So based on this, social media is a tool used by consumers to create content, an activity that integrates technology and social interaction AND it is the content generated by the interaction.

I feel it can’t be all three and that this should be clarified to help people understand the evolution of the internet and the new technologies and software. Also it would be useful to distinction those of us who create technology solutions vs those of us who create user interaction strategies for organizations.

I think we should start using the term social technology as:

1. Technology which makes use of input and behavior of the users of the technology to enhance its relevance, usability, content, navigation or function. Often this refers to tools which are used in web 2.0 or social media efforts.

Of course where does that leave the definition of social media? When people talk about social media they seem to be referring to the general methods to display user generated content. For instance “Blogs are social media.” But a blog is a general method to publish and invoke discussion. It is not a specific technology. Let’s do a quick thought experiment to illustrate this. We can imagine a large classroom blackboard being used as the host for a blog whose audience is only meant to be those in the class. An article could be published, comments put up, tags manually updated, and even a separate board if you like to match tags to content. Any blogger would recognize this as an internal blog. We also now have video blogs which users very different technology than text based. Let’s also imagine a pure video blog which uses no text and its tags and searches are audio based.

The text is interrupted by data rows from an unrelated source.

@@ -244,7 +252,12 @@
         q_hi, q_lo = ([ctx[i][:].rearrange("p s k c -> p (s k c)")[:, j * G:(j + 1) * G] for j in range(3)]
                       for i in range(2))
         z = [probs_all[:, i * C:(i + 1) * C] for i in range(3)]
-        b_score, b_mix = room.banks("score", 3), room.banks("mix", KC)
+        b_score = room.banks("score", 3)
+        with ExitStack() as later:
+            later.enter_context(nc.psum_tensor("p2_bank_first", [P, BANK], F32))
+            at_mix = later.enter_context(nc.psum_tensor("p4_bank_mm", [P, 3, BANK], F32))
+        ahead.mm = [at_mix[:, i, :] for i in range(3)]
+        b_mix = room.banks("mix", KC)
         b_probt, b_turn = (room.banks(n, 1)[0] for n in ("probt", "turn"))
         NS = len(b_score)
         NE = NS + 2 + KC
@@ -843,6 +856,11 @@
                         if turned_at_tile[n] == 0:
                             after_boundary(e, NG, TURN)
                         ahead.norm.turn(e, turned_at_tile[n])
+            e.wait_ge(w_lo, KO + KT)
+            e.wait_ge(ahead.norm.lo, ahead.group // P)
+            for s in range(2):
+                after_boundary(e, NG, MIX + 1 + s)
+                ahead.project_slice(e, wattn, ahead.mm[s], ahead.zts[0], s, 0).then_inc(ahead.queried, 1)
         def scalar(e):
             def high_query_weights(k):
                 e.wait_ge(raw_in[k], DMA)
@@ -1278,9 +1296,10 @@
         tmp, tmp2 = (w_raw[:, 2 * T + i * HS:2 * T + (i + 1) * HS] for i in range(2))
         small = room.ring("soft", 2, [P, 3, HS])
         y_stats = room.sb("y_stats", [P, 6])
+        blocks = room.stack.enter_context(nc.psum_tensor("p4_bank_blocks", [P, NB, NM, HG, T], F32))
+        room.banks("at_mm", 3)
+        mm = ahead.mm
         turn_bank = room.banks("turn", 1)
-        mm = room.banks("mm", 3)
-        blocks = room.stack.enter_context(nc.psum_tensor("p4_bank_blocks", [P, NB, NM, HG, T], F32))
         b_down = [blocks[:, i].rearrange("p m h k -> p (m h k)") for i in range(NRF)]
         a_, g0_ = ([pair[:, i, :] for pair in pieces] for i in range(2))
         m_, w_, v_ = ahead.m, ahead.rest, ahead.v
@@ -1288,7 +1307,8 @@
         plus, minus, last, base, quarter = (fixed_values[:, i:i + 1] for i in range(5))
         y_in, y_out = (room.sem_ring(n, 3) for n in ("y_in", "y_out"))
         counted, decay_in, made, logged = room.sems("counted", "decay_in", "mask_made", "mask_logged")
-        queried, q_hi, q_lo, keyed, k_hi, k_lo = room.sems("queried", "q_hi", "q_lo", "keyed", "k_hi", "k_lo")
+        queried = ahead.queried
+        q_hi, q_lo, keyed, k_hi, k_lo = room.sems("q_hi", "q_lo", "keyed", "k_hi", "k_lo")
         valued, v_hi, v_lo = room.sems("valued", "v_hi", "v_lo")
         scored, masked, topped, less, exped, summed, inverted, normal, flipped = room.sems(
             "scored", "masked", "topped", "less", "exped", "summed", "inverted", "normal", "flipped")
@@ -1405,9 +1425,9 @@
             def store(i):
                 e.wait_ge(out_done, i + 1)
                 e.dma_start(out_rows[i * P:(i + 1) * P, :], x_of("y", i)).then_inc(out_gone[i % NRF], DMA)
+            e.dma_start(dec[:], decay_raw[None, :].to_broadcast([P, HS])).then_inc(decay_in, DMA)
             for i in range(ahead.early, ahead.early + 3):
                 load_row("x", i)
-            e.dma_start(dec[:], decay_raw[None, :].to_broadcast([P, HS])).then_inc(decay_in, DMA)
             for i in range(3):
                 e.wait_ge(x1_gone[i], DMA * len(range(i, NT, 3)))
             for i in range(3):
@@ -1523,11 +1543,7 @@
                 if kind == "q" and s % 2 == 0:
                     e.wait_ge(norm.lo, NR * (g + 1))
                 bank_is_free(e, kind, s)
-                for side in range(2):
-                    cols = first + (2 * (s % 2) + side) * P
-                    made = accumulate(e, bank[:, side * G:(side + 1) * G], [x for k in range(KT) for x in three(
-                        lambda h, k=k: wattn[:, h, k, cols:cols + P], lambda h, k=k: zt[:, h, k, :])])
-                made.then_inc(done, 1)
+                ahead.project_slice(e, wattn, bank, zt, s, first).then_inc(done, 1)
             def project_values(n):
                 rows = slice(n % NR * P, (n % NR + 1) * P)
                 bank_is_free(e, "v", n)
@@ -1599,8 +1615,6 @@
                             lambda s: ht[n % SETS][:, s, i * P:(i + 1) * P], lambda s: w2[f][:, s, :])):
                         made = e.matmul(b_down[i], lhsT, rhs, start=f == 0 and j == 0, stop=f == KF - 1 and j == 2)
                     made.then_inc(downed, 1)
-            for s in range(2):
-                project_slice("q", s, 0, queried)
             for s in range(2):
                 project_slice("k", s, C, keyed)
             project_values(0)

A text blog, a pure video blog and our blackboard blog share the same methodology to solicit feedback from a community but do not share common technology. So a blog is really a social media method, not a specific piece of technology.

Social media seems to be a collection of methodologies for sharing and discussing information as well as navigating and searching for information. This raises another question which is not covered in the current wikipedia article. Should mining of social media data to improve media experiences such as shopping, searching and giving related information? I think the answer is yes even though this is a substantial bifurcation of social media into its seen and unseen elements. Most people do not realize that google uses the behavior of its users to improve its search but I think google results are a form of social media. Here is the test: If you didn’t have the social input, would you have the results? In google’s case: No. Not the same results at any rate and these results are the reason it has won out in the search engine competition. So in plainer terms, crowdsourced content or ranking of content would also be social media. (I would argue ranking of content is content btw.)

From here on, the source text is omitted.